Well guess what? The overwhelming majority of Americans think it’s a good idea to let other Americans plan the size of their families. The overwhelming majority of Americans think that although abortion is often a tragedy, it is most often the best possible end of an even bigger tragedy. And yes, have no fear, almost everybody agrees that it is a good idea to cure people with sexually transmitted diseases.

As “reform” is implemented, let’s not allow our elected officials to forget that while the squeaky wheel may need greasing, that alone won’t get you where you need to be.

In closing: ghost ship at ground zero; Wall Street “Reform” will soon be law; notice what happens after 2001; and pictures of Kyoto. Next time, hopefully, something on the economy.

Reform. For Freedom.

We have officially gotten to the point where corporations control us.

They control how much money we are allowed to make. They control our finances on the national, international, and personal level — badly. They control our health care in a system that is doomed to collapse under the weight of its own expense real soon now. Worst of all, they play by whatever rules they like while squeezing ordinary people to desperation. Now they have a green light to even more openly control our government.

And unless this worthless Congress remembers that the one thing corporations can’t do — yet, anyway — is vote, things are going to get worse rather than better. We desperately need real financial reform now, the kind that restores rules that worked through most of the 20th century and not the kind so riddled with loopholes as to be a gift to the financial services industry. We need insurance reform that puts more of our health care dollars to work providing health care and curtailing the abuse of patients who foolishly want the care they think they (or their bosses) are paying for, not a “reform” that forces everyone to participate in a broken system through mandatory coverage.

I’m proud to be an American, where at least I know I’m free,” the song goes. Free to do what? Free to get involved in staged protests of issues we don’t understand? Free to loudly proclaim “facts” with no basis in reality? Free to watch propaganda dressed up as news? Free to owe everything to the companies that hire us, care for us, and mis-manage our money with no hope of anything else?

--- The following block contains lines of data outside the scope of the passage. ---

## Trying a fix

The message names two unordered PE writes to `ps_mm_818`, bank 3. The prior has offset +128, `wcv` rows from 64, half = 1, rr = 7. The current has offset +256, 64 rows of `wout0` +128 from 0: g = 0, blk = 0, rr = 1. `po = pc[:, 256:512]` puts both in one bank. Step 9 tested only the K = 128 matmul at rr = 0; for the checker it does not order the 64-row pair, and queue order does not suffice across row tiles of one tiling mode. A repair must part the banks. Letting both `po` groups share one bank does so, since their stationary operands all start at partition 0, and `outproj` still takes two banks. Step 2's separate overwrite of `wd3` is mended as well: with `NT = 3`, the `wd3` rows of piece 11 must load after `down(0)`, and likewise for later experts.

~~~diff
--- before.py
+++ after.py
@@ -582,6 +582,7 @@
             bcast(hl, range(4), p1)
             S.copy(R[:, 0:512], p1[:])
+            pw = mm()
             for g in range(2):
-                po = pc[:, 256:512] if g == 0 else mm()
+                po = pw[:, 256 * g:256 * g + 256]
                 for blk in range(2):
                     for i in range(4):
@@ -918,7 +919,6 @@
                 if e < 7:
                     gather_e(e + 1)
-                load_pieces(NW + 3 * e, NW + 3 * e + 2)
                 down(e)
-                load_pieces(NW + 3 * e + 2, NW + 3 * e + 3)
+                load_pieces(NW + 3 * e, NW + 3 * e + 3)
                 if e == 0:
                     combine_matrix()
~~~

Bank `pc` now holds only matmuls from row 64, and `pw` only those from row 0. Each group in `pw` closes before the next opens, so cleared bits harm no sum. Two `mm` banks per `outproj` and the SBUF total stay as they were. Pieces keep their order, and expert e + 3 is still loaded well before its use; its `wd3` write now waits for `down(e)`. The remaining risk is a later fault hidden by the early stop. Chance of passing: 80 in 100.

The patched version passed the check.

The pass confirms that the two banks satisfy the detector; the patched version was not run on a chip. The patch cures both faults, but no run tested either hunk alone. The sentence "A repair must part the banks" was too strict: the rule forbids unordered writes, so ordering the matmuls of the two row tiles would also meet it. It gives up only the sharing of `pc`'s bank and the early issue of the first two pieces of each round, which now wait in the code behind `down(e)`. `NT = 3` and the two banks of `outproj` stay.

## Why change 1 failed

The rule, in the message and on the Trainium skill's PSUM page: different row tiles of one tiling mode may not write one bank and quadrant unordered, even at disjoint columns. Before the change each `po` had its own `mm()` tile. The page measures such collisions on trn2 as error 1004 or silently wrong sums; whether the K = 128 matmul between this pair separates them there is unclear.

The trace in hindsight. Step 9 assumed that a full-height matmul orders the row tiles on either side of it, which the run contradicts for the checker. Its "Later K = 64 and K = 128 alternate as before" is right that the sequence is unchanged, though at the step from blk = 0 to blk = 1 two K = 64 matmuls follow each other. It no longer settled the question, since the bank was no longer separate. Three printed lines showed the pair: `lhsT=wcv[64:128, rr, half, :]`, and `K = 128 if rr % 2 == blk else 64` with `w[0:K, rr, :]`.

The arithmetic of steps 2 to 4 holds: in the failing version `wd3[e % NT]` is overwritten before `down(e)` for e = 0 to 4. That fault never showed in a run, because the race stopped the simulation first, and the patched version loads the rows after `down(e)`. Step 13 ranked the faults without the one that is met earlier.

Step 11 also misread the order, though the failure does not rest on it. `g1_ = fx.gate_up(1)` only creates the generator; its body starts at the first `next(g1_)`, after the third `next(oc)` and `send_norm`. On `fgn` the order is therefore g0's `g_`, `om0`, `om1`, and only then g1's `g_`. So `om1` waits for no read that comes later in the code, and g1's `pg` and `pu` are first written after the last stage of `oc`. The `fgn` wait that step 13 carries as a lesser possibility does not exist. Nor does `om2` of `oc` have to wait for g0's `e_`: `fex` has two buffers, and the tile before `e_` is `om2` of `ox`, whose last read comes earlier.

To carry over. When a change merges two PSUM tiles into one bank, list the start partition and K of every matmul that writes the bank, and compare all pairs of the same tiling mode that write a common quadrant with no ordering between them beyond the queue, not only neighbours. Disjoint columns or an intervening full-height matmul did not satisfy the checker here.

If you don’t mind, I’d prefer a different flavor of freedom.

In Closing: Roman Army Knife; “Um, because it was the right thing to do and we didn’t want any lawyers saying we did wrong later? Was the 5th Amendment repealed while I wasn’t looking?”; nice to see that we are going to count job losses more honestly, but it’s a shame that Mr. Obama will be blamed for “losing” these jobs when he merely counted Bush Administration losses correctly; I couldn’t have said it better either; at least child abuse is down!; where genetic testing and “pro-life” collide; trees are loving global warming (much more so than the polar bears); and Americans are drinking more, but we’re not paying for the Good Stuff. So, uh, maybe the price of Scotch will return to rational levels? No? I thought not.